TLDR: A lawsuit alleges that for over a decade, General Motors knowingly sold millions of its most popular trucks and SUVs with a critical security flaw that makes them incredibly easy to steal. Instead of fixing the “Theft Prone Defect,” General Motors allegedly concealed it, leaving customers to suffer financial and emotional devastation while GM continued to profit from vehicles it promoted as safe and reliable.
Read on to understand the full scope of the allegations and how this case exposes a system that prioritizes corporate profits over public safety.
Introduction: A System Designed for Theft
For most Americans, a vehicle is the second-largest purchase they will ever make, a symbol of freedom and a cornerstone of daily life. Yet, a lawsuit filed against General Motors (GM) alleges that they turned that symbol into a source of constant anxiety and financial ruin for tens of thousands of its customers. The complaint claims that since at least 2010, popular Chevrolet, GMC, and Cadillac trucks and SUVs were manufactured with what is described as a “Theft Prone Defect”—a hackable key fob system that allows thieves to steal a vehicle in under 30 seconds.

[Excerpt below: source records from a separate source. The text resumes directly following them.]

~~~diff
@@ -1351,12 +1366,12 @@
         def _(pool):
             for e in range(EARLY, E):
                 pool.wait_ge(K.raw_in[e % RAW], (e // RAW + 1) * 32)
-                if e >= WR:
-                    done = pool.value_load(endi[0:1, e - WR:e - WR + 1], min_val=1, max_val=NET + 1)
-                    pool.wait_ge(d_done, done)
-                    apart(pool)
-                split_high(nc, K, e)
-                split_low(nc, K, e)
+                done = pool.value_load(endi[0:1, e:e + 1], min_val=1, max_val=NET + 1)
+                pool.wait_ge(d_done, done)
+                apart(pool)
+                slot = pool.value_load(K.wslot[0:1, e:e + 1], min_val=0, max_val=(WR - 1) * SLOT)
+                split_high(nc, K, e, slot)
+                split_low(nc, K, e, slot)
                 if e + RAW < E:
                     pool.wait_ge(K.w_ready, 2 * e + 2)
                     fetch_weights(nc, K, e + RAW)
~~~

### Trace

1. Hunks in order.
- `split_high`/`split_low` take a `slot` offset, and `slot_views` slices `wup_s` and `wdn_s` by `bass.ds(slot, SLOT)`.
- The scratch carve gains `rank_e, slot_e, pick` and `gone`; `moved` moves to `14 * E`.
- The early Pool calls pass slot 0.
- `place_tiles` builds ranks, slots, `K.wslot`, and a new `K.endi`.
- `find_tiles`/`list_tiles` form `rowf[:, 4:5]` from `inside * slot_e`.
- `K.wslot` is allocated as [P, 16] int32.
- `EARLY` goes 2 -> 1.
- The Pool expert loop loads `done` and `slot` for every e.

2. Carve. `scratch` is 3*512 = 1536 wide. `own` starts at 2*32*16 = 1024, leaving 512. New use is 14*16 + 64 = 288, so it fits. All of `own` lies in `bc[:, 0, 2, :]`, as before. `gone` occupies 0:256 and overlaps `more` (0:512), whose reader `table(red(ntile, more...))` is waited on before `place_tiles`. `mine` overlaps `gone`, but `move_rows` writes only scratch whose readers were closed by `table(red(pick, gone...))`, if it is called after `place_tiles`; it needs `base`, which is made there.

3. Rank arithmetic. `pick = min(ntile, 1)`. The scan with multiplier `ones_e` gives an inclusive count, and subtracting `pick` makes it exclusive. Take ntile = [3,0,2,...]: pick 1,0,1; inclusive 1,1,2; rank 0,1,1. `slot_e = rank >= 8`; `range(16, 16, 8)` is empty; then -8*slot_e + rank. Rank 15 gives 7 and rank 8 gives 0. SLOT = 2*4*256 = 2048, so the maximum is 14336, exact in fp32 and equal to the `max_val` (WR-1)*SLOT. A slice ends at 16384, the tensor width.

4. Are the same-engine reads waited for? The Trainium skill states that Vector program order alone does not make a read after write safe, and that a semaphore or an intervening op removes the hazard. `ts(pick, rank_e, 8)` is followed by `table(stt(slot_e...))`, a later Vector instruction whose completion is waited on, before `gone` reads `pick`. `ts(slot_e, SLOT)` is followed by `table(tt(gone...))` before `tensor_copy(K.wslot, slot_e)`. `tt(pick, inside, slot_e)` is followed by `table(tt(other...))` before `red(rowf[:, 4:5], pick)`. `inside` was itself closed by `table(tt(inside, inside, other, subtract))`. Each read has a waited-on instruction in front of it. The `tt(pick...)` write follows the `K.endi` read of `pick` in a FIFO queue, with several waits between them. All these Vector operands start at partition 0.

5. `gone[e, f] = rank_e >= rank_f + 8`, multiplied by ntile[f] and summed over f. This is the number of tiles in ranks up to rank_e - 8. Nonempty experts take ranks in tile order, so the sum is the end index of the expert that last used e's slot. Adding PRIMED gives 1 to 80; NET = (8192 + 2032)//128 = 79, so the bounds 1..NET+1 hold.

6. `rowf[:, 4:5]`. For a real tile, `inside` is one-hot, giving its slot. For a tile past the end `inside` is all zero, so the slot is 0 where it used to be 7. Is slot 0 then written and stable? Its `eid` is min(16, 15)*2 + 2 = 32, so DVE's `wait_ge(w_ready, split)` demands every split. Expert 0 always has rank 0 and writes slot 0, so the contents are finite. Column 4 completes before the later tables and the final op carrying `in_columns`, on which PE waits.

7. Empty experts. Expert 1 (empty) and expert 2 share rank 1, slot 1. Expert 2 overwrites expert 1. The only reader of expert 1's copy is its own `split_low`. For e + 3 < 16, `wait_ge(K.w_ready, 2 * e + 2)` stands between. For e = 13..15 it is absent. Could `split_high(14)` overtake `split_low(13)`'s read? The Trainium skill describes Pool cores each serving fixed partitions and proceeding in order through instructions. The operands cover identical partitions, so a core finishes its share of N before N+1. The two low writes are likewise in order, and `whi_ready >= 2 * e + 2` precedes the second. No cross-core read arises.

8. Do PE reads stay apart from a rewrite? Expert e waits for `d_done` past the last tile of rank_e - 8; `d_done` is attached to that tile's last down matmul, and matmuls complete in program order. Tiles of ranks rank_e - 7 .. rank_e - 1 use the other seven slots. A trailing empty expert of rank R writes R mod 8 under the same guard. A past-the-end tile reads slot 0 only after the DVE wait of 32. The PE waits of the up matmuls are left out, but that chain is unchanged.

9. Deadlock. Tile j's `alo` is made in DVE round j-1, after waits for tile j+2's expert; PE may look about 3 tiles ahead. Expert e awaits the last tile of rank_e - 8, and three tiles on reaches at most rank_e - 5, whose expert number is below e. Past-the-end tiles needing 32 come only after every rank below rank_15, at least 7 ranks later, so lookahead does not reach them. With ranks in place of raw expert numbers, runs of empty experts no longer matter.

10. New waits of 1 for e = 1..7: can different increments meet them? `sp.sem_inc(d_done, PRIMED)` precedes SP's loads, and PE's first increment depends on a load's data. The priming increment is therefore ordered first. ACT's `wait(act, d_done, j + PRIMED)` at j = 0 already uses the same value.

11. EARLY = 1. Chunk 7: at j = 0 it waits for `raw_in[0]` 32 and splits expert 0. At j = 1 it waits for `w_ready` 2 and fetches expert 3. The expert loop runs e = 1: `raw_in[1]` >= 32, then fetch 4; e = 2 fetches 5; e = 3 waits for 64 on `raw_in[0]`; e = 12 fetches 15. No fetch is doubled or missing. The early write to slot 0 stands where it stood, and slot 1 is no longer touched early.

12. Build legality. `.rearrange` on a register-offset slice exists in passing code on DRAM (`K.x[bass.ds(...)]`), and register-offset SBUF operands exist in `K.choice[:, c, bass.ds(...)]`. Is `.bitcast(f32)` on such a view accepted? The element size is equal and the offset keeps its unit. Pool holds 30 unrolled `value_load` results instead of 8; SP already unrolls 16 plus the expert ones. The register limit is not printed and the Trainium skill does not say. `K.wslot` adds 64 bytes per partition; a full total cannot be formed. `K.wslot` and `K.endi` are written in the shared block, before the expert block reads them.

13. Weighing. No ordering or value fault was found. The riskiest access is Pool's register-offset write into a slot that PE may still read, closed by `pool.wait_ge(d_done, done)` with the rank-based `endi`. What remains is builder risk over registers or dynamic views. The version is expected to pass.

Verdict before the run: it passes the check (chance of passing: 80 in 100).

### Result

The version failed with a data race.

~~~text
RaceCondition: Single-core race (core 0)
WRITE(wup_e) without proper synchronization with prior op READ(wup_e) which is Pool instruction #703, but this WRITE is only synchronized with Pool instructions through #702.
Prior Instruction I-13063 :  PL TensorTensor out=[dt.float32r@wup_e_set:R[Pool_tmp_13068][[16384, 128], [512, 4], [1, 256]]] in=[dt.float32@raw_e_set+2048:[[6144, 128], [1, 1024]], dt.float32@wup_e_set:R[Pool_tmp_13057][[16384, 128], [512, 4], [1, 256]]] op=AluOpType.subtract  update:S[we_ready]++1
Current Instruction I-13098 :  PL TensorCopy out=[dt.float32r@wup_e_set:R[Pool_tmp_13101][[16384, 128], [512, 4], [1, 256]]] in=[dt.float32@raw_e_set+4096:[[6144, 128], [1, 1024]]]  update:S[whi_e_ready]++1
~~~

This is not a story of a simple product flaw. It is a damning indictment of a corporate culture allegedly built on concealment and a regulatory system that allows automakers to police themselves.
The legal action exposes how the pursuit of profit maximization can lead a corporate giant to allegedly ignore known safety risks, violate federal standards, and abandon its customers, reflecting a systemic failure of neoliberal capitalism where consumer protection takes a backseat to shareholder value.
Inside the Allegations: Corporate Misconduct
The core of the lawsuit is the claim that GM knowingly sold vehicles with a glaring security vulnerability. The “Theft Prone Defect” allegedly exists in two parts: a keyless entry system that can be easily hacked and a defective OBDII port that allows thieves to program a new key on the spot.
Thieves can use a simple electronic device to capture the radio signal from a key fob—even from inside a person’s home—and replay it to unlock the car and start the engine without setting off any alarms.
The personal cost of this alleged defect is devastatingly illustrated by the experience of plaintiff Jeremy Burkett. Just three days after his wedding and one day before his wife was set to begin chemotherapy for breast cancer, his 2016 GMC Sierra 1500 was stolen from his driveway.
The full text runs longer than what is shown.